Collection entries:

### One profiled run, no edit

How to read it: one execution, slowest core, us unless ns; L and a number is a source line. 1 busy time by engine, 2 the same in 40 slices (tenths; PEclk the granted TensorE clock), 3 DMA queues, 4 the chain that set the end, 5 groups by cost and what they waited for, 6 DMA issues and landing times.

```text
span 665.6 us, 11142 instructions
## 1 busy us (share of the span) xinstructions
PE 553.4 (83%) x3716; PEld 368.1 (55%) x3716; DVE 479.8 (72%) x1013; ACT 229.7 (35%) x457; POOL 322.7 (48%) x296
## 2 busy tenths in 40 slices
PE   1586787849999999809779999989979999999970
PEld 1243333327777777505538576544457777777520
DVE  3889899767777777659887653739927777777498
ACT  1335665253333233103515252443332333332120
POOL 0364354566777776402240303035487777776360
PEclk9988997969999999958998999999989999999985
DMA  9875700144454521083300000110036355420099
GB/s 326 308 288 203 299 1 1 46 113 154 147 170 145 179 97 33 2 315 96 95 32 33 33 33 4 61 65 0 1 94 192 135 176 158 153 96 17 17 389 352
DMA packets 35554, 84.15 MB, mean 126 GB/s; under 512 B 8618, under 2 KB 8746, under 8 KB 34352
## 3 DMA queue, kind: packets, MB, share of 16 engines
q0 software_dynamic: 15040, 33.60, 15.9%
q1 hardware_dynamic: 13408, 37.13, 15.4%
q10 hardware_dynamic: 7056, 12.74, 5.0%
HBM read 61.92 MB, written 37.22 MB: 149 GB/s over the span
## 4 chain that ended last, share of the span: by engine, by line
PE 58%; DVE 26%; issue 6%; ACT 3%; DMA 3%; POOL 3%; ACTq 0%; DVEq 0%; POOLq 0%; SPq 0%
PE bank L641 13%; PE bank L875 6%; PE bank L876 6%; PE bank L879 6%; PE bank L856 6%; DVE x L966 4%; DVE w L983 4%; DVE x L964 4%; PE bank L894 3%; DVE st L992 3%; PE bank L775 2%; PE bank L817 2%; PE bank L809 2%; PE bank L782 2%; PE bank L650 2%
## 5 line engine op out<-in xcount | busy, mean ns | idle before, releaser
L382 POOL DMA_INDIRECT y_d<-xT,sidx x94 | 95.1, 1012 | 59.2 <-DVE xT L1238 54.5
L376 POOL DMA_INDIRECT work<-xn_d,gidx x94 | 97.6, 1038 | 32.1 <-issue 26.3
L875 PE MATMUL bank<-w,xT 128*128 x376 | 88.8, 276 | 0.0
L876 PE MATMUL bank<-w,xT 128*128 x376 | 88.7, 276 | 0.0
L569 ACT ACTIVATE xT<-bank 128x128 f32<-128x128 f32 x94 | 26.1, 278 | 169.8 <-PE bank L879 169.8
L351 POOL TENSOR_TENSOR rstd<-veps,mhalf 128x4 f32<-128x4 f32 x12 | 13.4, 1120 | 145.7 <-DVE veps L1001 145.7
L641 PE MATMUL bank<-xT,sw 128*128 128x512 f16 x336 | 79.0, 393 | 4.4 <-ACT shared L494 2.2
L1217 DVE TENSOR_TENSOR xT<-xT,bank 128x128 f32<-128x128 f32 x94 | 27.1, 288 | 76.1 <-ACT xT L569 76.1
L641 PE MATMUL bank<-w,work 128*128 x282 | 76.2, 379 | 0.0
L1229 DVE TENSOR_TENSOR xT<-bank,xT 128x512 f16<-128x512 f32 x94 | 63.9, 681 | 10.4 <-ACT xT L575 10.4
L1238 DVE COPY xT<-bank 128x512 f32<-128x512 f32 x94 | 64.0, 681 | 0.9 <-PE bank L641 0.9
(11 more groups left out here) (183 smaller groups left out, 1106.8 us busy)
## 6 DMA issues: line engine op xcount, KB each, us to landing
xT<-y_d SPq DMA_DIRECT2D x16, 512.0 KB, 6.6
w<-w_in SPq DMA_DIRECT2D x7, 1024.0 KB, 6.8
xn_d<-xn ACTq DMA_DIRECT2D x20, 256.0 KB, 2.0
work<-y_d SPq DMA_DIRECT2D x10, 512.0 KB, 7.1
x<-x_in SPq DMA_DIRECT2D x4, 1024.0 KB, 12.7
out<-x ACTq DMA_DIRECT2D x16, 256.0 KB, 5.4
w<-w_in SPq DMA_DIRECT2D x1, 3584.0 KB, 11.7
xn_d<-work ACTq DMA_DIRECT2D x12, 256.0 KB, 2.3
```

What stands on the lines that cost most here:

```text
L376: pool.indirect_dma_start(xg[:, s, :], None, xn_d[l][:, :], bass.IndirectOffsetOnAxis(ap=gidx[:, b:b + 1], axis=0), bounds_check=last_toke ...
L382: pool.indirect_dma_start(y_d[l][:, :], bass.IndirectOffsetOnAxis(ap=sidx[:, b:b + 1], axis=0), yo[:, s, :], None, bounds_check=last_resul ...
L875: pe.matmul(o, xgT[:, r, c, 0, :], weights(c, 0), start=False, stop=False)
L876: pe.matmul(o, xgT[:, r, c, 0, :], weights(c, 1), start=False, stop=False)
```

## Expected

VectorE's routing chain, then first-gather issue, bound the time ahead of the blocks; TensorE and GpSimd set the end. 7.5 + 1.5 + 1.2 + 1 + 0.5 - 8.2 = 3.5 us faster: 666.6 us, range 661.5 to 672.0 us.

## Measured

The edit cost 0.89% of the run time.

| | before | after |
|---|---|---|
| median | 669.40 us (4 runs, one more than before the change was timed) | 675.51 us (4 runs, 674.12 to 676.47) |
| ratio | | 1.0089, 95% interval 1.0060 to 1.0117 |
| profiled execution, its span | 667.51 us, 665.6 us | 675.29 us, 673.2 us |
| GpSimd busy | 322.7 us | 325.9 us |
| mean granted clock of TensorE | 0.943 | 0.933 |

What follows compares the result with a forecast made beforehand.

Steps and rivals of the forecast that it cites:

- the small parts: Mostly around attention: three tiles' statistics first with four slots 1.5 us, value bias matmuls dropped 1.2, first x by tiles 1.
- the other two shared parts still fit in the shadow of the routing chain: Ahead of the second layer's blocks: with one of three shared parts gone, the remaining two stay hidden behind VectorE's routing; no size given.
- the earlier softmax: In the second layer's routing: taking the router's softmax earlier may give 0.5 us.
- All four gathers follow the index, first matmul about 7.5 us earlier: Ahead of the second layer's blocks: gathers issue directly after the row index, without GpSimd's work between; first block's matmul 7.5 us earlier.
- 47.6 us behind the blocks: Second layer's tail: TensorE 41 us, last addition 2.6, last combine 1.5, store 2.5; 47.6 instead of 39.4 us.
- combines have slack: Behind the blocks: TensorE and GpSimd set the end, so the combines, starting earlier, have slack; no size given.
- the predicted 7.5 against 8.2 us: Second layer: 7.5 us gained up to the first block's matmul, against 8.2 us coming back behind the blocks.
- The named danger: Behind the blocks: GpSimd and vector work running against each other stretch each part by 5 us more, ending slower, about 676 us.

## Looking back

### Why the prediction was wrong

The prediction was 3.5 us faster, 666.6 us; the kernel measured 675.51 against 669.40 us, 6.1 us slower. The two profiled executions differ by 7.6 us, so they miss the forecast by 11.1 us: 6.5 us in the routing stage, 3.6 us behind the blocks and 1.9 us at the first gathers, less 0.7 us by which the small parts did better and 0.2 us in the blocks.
* * *
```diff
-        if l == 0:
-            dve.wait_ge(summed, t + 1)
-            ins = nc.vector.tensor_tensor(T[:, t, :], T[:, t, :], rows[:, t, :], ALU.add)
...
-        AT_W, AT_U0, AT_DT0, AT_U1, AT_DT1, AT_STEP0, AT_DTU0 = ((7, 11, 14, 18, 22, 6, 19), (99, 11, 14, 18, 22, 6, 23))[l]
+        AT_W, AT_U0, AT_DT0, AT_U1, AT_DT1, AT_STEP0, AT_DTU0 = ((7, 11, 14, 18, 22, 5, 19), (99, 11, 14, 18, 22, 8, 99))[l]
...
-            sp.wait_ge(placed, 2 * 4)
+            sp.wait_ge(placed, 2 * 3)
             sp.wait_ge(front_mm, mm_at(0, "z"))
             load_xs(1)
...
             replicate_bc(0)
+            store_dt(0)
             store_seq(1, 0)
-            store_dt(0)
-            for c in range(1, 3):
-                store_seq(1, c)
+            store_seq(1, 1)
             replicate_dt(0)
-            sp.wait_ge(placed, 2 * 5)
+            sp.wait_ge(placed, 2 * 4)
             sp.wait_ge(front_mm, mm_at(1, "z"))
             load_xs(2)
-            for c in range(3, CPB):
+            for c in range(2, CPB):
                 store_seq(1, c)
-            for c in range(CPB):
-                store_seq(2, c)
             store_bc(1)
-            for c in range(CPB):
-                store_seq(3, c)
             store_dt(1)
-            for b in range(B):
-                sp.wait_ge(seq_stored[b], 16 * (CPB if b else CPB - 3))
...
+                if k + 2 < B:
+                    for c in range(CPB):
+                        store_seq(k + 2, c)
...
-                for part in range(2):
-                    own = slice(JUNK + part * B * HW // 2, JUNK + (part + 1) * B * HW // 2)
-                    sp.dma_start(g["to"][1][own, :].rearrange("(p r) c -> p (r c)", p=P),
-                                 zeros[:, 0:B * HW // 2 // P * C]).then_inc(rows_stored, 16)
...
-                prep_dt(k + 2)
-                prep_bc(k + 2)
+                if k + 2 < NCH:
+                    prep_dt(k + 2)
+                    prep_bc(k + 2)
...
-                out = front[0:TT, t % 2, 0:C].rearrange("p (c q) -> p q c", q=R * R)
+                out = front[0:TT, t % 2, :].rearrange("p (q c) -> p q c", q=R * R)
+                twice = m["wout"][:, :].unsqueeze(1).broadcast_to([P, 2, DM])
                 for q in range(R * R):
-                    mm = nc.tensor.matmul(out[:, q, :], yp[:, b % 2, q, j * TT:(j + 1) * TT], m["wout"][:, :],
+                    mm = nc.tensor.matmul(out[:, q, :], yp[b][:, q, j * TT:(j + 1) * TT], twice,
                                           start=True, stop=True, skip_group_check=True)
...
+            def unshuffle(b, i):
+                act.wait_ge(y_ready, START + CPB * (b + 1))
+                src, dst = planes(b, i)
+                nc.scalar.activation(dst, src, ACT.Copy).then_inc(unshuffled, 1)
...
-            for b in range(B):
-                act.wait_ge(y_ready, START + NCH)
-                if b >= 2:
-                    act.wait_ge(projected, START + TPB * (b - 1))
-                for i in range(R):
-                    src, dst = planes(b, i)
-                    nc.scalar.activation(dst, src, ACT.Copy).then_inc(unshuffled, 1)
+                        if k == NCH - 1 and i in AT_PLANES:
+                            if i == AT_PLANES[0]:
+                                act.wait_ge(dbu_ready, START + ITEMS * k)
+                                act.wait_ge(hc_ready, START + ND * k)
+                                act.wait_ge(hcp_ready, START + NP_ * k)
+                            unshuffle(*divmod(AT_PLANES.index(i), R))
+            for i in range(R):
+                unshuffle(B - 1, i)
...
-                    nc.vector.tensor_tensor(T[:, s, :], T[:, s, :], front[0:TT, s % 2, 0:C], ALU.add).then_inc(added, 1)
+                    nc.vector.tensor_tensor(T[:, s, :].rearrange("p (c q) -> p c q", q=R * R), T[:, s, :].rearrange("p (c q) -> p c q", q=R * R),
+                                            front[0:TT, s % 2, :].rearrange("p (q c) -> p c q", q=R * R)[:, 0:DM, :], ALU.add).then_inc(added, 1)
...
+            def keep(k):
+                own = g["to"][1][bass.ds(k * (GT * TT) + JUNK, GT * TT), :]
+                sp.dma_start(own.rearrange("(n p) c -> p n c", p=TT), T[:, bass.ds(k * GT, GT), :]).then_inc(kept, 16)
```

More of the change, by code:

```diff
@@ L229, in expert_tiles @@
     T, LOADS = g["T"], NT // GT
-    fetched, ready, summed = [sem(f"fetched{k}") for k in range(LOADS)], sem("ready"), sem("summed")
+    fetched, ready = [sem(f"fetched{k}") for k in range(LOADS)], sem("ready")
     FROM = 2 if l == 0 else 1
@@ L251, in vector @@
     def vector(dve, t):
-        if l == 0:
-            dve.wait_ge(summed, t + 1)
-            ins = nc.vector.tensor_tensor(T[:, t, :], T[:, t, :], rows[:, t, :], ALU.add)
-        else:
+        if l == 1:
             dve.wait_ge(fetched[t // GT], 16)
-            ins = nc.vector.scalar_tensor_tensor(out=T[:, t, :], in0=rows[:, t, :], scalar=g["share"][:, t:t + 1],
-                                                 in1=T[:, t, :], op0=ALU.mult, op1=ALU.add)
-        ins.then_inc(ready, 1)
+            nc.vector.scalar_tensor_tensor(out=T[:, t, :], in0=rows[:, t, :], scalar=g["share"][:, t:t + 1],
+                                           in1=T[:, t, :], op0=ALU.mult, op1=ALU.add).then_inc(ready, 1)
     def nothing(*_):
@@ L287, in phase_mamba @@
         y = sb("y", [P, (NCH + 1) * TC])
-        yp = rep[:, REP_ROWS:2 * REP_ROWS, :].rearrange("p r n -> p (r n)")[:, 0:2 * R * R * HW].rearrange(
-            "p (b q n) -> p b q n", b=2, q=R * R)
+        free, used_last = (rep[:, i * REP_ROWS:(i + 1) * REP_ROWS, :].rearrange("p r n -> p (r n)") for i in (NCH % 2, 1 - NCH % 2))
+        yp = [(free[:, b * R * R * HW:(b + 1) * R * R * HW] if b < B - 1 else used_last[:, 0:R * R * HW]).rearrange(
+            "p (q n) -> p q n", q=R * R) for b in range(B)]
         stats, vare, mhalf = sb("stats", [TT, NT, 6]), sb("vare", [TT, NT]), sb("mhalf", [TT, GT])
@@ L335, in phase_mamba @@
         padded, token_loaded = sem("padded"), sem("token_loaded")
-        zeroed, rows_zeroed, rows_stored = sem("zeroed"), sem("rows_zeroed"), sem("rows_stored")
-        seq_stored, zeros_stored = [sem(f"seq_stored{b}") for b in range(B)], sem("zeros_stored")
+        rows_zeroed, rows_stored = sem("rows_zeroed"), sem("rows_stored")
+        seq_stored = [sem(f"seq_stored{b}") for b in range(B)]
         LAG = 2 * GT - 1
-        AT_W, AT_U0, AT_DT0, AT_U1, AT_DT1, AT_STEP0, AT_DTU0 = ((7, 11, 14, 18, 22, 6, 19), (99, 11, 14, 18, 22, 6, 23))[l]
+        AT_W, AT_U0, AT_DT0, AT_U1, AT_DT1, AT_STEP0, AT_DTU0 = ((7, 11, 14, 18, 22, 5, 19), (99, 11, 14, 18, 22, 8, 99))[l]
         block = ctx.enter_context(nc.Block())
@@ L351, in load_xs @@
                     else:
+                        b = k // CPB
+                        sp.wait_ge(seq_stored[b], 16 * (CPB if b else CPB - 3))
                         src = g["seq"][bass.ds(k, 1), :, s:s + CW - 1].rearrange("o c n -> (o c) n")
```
---
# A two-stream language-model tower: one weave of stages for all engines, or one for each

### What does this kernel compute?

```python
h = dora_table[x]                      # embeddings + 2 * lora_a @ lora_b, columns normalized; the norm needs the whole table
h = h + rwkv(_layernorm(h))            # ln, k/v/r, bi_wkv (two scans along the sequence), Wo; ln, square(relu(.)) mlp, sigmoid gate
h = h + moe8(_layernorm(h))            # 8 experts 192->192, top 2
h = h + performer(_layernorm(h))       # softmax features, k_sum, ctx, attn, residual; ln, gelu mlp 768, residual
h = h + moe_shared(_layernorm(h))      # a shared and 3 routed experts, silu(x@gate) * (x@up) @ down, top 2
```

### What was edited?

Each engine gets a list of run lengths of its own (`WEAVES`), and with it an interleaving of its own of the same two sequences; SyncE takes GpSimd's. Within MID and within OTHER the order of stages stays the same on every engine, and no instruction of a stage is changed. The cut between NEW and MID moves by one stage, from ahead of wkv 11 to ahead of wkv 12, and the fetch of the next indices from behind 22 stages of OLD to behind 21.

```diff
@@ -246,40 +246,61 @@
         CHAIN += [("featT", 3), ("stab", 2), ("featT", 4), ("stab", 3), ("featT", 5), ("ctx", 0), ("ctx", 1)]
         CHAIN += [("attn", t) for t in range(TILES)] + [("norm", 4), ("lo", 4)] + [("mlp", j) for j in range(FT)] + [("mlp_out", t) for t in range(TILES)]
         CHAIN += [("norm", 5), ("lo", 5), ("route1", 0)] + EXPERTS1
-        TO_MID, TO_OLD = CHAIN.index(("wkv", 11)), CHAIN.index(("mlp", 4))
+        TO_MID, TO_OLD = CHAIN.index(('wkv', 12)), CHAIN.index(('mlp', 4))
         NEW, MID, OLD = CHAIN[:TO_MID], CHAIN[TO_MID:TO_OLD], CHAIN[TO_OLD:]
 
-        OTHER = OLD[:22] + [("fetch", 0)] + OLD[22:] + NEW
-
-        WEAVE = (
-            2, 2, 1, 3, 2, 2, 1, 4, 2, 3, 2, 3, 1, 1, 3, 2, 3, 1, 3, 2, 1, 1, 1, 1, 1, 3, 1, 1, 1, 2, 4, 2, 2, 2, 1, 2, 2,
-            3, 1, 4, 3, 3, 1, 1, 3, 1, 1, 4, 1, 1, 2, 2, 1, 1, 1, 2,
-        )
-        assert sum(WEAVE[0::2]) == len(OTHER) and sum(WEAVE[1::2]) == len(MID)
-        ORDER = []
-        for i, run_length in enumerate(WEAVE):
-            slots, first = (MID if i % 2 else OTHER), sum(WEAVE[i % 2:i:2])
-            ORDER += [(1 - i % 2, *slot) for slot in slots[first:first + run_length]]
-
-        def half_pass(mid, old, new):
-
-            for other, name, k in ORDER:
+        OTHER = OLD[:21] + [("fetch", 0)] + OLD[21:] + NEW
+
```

▸ Exercise prompt: Your task is to return each line of the data above that contains the string "fetched".

▸ Answer box:
-    fetched, ready, summed = [sem(f"fetched{k}") for k in range(LOADS)], sem("ready"), sem("summed")
+    fetched, ready = [sem(f"fetched{k}") for k in range(LOADS)], sem("ready")
             dve.wait_ge(fetched[t // GT], 16)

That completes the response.